To examine the mechanism by which SLI1 limits aphid feeding, the authors quantified the rate at which the feeding aphids excreted honeydew droplets, as this metric is highly correlated with the sap ingestion rate (Tjallingii, 1995). Aphids feeding on sli1 mutants secreted honeydew droplets at a significantly higher rate than did those feeding on wild-type plants, suggesting that SLI1 either obstructs the sieve tubes or the aphid food canal.  As an analysis of phloem exudation rates of excised leaves did not reveal an occlusion of the sieve tubes, the authors proposed that SLI1 causes an obstruction, consisting for example of ER membranes or organelles, at the entrance of the aphid food canal.

The authors then examined the fitness of sli1 mutant and wild-type plants grown under normal and heat stress conditions. Plants harboring SLI1 fared better under moderate heat stress than did those lacking this gene. In particular, intense carbohydrate-demanding processes, such as elongation of the inflorescence stem and seed set, were impaired in sli1 plants during heat stress. The authors hypothesized that SLI1 increases sap flow rates under limited water availability by serving as an anchor for organelles and possibly also proteins, and thereby reducing the density of obstacles in the sieve element lumen. This possibility remains to be tested.

Together, these results show that SLI1 is a novel phloem protein involved in both aphid resistance and heat stress tolerance and suggest that the parietal phloem layer contributes to both of these processes.


 Froelich, D.R., Mullendore, D.L., Jensen, K.H., Ross-Elliott, T.J., Anstead, J.A., Thompson, G.A., Pélissier, H.C., and Knoblauch, M. (2011). Phloem ultrastructure and pressure flow: sieve-element-occlusion-related agglomerations do not affect translocation. Plant Cell 23, 4428–4445.

 Kehr, J. (2006). Phloem sap proteins: their identities and potential roles in the interaction between plants and phloem-feeding insects. J. Exp. Bot. 57: 767–774.

 Kloth, K.J., Busscher-Lange, J., Wiegers, G.L., Kruijer, W., Buijs, G., Meyer, R.C., Albrectsen, B.R., Bouwmeester, H.J., Dicke, M., and Jongsma, M.A. (2017). SIEVE ELEMENT-LINING CHAPERONE 1 Restricts Aphid feeding on Arabidopsis During Heat Stress. Plant Cell: doi.org/10.1105/tpc.16.00424.

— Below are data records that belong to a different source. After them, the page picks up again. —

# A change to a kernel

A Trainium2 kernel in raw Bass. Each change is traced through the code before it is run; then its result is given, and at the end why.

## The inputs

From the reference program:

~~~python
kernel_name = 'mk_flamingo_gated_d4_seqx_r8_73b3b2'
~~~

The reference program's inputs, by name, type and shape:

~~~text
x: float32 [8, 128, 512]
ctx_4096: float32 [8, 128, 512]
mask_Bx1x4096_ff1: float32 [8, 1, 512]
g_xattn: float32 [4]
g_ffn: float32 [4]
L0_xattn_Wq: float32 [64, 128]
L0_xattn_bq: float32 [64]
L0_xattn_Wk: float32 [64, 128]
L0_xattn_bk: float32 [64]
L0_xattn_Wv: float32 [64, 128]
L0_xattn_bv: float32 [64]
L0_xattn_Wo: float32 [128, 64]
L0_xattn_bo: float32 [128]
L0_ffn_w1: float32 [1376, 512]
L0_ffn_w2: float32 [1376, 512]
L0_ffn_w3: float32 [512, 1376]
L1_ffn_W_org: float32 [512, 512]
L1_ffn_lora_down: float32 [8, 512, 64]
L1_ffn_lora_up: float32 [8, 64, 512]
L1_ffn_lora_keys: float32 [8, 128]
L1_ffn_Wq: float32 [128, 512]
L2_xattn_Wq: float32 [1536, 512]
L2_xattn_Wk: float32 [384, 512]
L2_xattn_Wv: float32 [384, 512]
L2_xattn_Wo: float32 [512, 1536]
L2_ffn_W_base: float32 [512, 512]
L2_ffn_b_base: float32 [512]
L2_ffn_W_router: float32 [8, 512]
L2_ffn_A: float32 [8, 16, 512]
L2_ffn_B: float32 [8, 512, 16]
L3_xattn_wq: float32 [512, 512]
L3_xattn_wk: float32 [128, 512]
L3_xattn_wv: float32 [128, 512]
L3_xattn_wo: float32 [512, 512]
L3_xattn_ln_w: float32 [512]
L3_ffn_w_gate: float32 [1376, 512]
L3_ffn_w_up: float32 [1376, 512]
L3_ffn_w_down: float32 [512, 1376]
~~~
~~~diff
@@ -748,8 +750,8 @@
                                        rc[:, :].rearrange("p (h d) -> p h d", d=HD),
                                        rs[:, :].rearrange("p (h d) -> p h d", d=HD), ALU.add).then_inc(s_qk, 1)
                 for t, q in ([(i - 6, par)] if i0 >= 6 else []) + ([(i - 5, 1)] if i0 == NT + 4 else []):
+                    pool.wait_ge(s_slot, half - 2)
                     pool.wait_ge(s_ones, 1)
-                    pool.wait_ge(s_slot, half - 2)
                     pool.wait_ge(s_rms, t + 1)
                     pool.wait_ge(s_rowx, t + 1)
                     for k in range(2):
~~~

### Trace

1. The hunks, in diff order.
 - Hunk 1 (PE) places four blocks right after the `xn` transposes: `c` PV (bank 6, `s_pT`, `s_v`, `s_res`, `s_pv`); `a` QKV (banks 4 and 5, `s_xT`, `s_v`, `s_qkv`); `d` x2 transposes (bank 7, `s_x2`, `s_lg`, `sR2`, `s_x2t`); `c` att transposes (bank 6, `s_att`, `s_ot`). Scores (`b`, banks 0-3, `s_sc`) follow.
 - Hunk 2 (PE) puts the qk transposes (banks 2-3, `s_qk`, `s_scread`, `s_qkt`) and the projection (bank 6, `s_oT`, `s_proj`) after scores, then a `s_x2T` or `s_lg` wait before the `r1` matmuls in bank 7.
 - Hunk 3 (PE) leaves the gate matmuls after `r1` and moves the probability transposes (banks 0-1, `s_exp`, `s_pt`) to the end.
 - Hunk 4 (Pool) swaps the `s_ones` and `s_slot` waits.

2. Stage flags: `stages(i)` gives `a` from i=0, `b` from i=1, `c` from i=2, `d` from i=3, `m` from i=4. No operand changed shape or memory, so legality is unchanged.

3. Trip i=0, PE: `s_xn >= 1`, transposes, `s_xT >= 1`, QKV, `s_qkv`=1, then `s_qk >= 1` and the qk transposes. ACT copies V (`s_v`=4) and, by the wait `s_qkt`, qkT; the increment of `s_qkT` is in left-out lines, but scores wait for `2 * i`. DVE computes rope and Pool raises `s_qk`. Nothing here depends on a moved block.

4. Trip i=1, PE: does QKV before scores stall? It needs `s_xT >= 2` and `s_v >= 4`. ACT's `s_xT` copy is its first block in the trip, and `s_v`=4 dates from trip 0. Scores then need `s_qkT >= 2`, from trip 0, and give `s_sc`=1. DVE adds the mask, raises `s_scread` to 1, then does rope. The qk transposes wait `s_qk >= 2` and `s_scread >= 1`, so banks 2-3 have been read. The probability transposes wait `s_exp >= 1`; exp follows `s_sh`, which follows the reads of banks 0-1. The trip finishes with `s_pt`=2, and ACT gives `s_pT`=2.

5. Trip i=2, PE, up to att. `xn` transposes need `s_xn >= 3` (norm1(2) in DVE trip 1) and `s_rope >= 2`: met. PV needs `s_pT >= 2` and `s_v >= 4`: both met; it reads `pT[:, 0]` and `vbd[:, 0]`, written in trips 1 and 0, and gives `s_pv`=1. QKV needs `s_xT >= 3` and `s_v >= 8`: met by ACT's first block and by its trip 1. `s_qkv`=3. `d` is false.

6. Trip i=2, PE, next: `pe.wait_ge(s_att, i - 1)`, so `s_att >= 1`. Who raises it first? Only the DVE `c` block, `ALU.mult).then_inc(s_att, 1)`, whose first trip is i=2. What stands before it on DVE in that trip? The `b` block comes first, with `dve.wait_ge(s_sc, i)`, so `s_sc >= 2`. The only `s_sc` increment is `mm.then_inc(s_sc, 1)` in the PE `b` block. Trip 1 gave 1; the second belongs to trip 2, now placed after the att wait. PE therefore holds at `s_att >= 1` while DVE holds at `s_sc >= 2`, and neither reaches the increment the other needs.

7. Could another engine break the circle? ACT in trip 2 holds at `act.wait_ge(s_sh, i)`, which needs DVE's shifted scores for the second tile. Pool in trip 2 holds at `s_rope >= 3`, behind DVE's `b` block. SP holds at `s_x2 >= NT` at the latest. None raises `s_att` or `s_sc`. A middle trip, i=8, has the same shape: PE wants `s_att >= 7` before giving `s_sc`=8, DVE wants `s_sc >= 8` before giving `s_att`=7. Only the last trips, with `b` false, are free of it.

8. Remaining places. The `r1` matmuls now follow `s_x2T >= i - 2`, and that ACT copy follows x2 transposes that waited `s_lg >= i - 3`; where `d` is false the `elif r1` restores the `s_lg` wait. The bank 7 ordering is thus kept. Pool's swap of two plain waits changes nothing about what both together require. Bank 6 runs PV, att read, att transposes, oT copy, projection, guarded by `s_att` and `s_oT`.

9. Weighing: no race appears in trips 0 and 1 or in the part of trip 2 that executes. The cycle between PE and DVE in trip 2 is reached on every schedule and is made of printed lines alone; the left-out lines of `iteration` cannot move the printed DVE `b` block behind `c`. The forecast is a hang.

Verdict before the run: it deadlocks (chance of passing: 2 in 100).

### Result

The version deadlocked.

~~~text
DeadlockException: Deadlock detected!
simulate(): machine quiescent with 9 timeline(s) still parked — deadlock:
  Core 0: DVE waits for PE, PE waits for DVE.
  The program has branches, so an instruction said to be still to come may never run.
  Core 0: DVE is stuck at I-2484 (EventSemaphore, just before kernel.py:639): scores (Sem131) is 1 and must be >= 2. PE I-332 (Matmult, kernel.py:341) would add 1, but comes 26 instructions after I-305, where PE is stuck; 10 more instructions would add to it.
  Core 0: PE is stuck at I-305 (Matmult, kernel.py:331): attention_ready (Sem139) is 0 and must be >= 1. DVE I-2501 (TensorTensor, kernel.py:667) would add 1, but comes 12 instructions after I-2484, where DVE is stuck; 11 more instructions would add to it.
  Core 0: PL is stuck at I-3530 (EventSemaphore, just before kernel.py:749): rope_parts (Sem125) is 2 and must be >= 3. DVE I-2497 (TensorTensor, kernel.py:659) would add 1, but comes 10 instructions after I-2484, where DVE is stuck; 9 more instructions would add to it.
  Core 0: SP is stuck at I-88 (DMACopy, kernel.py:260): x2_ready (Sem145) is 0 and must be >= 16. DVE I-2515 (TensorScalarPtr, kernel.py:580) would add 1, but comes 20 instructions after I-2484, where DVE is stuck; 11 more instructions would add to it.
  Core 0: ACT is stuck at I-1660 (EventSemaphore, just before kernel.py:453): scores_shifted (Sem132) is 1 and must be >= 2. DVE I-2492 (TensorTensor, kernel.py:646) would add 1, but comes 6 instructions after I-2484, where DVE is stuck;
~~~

Medina-Ortega, K.J., and Walker, G.P. (2015). Faba bean forisomes can function in defence against generalist aphids. Plant Cell Environ. 38: 1167–1177.

Tjallingii, W.F. (1995). Regulation of phloem sap feeding by aphids. In Regulatory mechanisms in insect feeding, R.F. Chapman and G. de Boer, eds (New York: Chapman & Hall), pp. 190–209.

Zhang, C.L., Shi, H.J., Chen, L., Wang, X.M., Lu, B.B., Zhang, S.P., Liang, Y.A., Liu, R.X., Qian, J., Sun, W.W., You, Z.Z., and Dong, H.S. (2011). Harpin-induced expression and transgenic overexpression of the phloem protein gene AtPP2-A1 in Arabidopsis repress phloem feeding of the green peach aphid Myzus persicae. BMC Plant Biol. 11:11.